Digital twin research brings this problem into technical focus. Li and colleagues’ concept of Digital Twin Federation is especially useful because it refuses the fantasy of one total urban model. Mobility systems are distributed across infrastructures, platforms, behaviours, sensors, institutions and temporal scales. Their twins must be federated rather than monolithic. The inclusion of human-in-the-loop architecture is crucial. It recognises that urban mobility cannot be governed by automated representation alone. Stakeholder judgment, behavioural uncertainty and public deliberation must remain inside the model. Nag and colleagues’ review of transport digital twins sharpens this through classification. Many systems described as digital twins are actually digital models or digital shadows. A model represents. A shadow receives data. A twin requires interaction, connection, service and feedback. HybridLegibility becomes relevant here because the urban twin must be legible to both technical systems and public actors. If a twin can be understood only by specialists, it risks becoming another opaque instrument of governance. If it is simplified only for public display, it may become symbolic theatre. The challenge is hybrid readability.
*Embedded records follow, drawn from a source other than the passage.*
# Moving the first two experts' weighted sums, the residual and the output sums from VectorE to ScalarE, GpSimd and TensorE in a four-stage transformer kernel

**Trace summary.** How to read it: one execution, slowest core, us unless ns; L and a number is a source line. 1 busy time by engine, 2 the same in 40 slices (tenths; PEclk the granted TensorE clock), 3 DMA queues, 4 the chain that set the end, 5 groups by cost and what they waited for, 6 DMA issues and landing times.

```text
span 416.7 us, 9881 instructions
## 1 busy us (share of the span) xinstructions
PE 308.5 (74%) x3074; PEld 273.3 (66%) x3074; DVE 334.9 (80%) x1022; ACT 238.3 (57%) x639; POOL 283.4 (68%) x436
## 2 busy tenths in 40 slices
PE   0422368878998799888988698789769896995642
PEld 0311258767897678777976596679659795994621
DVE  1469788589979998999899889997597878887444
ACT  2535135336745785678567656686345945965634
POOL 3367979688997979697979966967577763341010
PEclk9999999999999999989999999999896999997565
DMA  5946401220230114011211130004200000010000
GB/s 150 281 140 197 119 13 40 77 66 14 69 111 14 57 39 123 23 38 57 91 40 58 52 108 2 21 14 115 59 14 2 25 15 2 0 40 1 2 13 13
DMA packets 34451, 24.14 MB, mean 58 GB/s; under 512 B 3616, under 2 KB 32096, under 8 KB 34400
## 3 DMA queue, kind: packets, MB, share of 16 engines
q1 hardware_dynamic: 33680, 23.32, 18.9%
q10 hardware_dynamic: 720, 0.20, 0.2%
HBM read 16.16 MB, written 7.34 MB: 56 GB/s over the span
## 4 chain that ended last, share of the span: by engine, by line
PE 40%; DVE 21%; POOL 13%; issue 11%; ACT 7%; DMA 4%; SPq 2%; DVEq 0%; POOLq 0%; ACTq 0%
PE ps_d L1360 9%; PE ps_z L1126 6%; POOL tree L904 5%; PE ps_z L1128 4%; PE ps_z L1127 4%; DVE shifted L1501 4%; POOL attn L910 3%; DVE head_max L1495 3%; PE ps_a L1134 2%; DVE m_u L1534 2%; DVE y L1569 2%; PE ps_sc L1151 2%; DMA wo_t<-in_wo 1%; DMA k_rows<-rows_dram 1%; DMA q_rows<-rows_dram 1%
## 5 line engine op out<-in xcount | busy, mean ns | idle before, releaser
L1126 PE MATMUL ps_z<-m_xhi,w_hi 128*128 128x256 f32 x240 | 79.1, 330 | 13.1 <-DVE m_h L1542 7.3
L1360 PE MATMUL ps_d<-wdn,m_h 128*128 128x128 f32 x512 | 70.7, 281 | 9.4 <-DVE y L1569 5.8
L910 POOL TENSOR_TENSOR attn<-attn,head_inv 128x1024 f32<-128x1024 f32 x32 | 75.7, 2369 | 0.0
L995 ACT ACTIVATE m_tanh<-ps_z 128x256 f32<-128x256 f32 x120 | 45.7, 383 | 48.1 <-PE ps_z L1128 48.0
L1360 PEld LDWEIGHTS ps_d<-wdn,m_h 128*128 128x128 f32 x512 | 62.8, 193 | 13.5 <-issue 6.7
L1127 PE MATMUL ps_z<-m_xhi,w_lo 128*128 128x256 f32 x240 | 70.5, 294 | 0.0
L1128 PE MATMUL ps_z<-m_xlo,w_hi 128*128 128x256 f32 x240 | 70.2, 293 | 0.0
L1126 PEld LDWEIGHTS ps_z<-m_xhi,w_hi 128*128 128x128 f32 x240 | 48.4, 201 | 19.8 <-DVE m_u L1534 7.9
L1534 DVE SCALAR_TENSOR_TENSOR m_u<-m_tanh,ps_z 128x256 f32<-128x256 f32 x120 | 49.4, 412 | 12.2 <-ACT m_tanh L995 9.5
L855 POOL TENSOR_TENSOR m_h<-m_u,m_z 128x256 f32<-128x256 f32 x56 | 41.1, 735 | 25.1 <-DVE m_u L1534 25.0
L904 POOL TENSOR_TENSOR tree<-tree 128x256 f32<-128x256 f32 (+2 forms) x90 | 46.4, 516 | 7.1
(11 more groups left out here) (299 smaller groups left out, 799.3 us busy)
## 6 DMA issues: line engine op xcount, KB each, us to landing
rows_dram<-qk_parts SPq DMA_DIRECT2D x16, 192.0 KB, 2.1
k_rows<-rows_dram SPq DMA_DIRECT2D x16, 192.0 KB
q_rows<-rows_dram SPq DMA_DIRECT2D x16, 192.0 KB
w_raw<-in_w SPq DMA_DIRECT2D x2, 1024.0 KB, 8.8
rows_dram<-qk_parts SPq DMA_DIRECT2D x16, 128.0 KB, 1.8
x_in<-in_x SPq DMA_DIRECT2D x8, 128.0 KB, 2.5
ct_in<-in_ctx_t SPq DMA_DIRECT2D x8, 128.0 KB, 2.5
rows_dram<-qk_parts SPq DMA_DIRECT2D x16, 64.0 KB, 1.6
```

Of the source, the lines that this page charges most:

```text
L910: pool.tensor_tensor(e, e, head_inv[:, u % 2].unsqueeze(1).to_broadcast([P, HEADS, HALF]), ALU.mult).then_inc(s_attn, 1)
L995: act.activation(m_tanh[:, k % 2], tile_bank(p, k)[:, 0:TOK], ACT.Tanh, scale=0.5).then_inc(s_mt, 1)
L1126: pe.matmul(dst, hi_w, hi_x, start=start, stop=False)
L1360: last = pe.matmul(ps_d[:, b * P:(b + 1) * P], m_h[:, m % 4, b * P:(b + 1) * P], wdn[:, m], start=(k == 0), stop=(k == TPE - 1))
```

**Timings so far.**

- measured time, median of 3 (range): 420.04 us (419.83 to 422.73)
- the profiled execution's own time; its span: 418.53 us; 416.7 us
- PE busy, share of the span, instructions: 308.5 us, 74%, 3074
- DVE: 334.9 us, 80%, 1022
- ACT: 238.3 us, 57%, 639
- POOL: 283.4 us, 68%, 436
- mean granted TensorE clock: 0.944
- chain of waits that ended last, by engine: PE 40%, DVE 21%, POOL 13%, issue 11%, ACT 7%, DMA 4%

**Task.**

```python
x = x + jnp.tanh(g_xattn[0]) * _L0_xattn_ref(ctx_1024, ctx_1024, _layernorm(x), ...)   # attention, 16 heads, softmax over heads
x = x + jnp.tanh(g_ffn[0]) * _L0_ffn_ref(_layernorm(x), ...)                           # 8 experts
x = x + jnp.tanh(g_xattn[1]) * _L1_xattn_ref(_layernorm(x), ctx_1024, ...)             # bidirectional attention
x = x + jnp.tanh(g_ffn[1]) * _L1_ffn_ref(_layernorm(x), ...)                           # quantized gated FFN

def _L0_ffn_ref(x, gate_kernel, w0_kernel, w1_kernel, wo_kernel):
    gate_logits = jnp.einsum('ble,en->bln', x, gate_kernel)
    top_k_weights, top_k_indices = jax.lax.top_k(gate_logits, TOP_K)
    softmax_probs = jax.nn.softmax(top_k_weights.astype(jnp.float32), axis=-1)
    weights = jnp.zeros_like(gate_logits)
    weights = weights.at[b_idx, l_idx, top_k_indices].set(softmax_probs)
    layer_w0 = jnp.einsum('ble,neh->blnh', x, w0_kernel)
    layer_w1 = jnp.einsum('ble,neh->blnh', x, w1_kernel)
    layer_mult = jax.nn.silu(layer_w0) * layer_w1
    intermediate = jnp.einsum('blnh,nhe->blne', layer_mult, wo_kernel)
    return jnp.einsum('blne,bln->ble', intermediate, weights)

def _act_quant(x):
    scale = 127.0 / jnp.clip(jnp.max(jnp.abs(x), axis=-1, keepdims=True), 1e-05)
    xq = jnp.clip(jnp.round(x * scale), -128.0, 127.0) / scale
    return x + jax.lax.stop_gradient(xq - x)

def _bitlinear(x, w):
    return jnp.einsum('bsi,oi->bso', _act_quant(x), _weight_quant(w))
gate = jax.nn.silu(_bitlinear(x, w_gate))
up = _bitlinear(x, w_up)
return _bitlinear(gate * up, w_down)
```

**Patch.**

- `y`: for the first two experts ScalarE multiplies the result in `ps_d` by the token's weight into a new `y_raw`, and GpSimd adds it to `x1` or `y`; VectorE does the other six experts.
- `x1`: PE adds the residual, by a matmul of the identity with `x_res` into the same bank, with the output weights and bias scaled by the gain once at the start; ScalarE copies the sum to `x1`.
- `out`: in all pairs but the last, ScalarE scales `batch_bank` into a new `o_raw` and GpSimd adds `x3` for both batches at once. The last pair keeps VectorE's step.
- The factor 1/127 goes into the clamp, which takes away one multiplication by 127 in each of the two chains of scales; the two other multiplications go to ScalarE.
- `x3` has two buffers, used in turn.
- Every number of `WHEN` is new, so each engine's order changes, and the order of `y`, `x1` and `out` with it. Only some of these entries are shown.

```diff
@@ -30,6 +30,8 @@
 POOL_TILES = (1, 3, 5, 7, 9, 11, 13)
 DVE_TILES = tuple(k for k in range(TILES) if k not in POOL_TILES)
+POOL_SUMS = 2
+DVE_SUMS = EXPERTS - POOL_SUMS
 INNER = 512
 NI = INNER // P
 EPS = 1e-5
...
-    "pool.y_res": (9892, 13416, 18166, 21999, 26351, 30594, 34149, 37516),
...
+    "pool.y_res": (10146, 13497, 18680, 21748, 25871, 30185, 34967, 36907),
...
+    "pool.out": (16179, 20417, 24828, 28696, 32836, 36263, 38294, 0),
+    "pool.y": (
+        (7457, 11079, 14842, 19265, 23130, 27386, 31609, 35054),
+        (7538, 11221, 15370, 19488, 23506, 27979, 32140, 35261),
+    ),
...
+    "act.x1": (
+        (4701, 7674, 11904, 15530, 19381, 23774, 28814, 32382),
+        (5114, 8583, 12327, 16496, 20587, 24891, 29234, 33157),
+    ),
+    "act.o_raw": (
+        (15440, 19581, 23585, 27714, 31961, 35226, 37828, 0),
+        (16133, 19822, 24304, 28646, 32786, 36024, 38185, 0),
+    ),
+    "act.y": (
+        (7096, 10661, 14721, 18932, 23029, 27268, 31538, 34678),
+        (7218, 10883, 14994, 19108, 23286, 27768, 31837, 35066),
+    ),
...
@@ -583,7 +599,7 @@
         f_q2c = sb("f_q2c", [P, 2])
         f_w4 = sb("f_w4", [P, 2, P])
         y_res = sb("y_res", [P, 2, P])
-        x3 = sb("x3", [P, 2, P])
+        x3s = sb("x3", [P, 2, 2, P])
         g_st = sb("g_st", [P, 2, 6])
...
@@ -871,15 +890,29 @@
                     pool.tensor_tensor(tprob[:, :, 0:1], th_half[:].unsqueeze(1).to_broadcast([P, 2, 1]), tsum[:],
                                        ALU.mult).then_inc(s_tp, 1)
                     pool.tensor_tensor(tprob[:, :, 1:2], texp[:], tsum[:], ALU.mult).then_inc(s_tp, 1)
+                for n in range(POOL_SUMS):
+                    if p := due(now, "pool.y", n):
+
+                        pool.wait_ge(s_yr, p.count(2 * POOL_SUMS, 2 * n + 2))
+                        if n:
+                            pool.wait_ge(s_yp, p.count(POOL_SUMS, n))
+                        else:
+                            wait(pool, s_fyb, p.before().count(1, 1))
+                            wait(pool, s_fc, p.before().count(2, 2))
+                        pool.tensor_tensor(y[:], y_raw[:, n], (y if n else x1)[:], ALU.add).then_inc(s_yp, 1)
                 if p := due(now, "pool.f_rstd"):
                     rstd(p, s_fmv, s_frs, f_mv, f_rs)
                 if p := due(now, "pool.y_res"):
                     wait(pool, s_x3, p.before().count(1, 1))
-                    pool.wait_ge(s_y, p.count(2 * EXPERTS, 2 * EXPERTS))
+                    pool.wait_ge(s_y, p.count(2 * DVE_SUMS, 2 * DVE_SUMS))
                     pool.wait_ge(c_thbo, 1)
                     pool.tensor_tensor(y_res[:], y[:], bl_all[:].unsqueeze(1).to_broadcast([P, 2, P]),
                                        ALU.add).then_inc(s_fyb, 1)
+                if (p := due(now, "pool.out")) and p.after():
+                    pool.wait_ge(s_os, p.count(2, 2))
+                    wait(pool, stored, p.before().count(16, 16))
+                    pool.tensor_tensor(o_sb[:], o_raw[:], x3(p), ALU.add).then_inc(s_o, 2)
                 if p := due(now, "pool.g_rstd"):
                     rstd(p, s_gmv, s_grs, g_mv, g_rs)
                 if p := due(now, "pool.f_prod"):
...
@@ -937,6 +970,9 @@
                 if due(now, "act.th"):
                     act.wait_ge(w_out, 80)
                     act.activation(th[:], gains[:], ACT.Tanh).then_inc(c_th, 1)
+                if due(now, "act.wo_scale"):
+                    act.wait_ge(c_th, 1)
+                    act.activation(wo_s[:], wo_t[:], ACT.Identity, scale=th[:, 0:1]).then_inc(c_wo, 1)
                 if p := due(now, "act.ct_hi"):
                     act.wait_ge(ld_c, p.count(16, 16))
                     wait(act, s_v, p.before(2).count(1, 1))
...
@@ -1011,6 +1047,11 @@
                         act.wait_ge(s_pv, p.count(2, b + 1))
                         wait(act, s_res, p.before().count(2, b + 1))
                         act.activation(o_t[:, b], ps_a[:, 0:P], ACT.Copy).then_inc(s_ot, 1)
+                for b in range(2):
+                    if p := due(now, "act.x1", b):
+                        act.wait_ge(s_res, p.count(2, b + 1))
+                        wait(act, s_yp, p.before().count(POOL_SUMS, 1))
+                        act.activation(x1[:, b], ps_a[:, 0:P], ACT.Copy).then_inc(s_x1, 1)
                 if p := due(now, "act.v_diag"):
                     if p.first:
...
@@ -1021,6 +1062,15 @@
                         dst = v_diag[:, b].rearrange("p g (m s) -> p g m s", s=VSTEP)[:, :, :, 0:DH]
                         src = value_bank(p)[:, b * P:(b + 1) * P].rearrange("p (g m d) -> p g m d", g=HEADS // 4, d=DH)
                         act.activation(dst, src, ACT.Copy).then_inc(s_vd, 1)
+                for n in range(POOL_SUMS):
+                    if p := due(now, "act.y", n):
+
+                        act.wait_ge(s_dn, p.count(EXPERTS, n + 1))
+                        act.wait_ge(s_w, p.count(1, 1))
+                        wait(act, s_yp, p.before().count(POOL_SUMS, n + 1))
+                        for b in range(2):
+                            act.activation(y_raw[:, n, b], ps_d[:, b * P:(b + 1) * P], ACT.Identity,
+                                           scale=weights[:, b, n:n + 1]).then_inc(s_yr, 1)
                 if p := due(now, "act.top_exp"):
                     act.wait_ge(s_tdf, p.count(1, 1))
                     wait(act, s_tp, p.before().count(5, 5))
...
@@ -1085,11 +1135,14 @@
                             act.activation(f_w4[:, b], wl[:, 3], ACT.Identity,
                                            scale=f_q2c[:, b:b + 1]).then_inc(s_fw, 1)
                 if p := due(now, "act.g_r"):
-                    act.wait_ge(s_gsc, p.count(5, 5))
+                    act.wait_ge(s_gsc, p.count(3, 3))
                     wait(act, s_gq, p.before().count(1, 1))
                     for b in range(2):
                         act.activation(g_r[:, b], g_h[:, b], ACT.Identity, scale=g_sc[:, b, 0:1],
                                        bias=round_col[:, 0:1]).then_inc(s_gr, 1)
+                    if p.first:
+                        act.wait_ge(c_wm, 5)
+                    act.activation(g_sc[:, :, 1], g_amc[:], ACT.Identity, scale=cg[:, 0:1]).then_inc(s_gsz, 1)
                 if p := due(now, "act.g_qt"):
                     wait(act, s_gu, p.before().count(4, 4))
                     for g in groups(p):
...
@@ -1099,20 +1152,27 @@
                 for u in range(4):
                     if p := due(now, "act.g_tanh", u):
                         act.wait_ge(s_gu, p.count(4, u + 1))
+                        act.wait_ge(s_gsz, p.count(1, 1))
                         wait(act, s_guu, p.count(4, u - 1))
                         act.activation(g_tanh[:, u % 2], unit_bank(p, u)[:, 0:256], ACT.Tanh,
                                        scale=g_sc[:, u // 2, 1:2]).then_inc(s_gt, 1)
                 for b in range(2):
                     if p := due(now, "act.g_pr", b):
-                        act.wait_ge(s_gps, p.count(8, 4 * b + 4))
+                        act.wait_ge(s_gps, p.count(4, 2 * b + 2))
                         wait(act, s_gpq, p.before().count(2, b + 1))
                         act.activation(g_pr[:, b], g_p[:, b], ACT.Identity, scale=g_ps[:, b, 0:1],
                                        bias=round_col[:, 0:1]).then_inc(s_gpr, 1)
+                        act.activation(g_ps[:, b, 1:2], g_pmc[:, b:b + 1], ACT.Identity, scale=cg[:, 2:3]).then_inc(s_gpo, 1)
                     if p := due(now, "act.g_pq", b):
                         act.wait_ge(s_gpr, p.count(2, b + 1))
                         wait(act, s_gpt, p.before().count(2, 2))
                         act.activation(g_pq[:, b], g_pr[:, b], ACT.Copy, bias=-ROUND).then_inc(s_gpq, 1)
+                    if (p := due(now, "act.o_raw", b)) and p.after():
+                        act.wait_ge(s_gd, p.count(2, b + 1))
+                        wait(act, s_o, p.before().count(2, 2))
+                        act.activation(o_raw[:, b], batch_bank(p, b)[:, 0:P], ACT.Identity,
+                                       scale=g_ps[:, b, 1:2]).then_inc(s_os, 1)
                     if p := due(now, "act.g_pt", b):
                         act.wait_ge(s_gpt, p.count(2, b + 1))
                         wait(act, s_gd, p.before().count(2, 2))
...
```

Belonging complicates the digital frame. Urban mobility is never simply the ability to move. It is the ability to remain connected to meaningful places, relationships and routines. Willcocks-Musselman and colleagues’ work on place attachment and managed retreat shows that relocation, climate adaptation and movement involve identity, affect, continuity and loss. Pinkster and Loomans’ account of urban belonging as place-based affect extends this to everyday city life. Belonging is made through repeated encounters, social recognition, atmosphere, memory and the ordinary permission to inhabit.
PublicSyntax, as secondary operator, names the shared grammar required for mobility systems to become civic. A city’s mobility language cannot remain trapped in technical indicators. It must translate accessibility, waiting time, service gaps, transport poverty, digital exclusion, safety, care journeys and attachment into terms that can be publicly debated. Sustainable Urban Mobility Plans are important because they try to make mobility procedural: diagnosis, vision, indicators, measures, implementation, monitoring and review become part of one public cycle. This is not glamorous, but it is structurally important. Civic mobility depends on procedure as much as innovation. Smart-city inclusion research warns against rhetorical inclusion. Kolotouchkina, Ripoll González and Belabas show that smart cities often reproduce inequalities through digital access, literacy, age, disability and institutional participation gaps. UN-Habitat’s smart-city outlook similarly reorients smartness toward public value, human rights, standards, governance and ethical data infrastructures. Inclusion is not an added chapter after technical deployment. It must shape the architecture of the system. SitePaper, as secondary operator, connects this back to Socioplastics. A site is not only a physical location; it can also be a document with coordinates, a text that situates a problem, a paper that anchors a field. Digital twins often fail because they abstract place into system performance. SitePaper insists that every model must remain attached to situated evidence. A mobility twin must know where it stands: which city, which climate, which population, which institutional capacity, which histories of exclusion.
For Socioplastics, DualAddress also describes the corpus itself. At 6K, the field is written for human readers and machine systems. It is public text and technical trace, essay and index, archive and signal. This reader therefore acts as a mirror. A digital twin of mobility and a distributed textual corpus share the same problem: how to become legible across systems without losing embodied complexity. The answer is not to reject modelling. The answer is to make modelling accountable to belonging.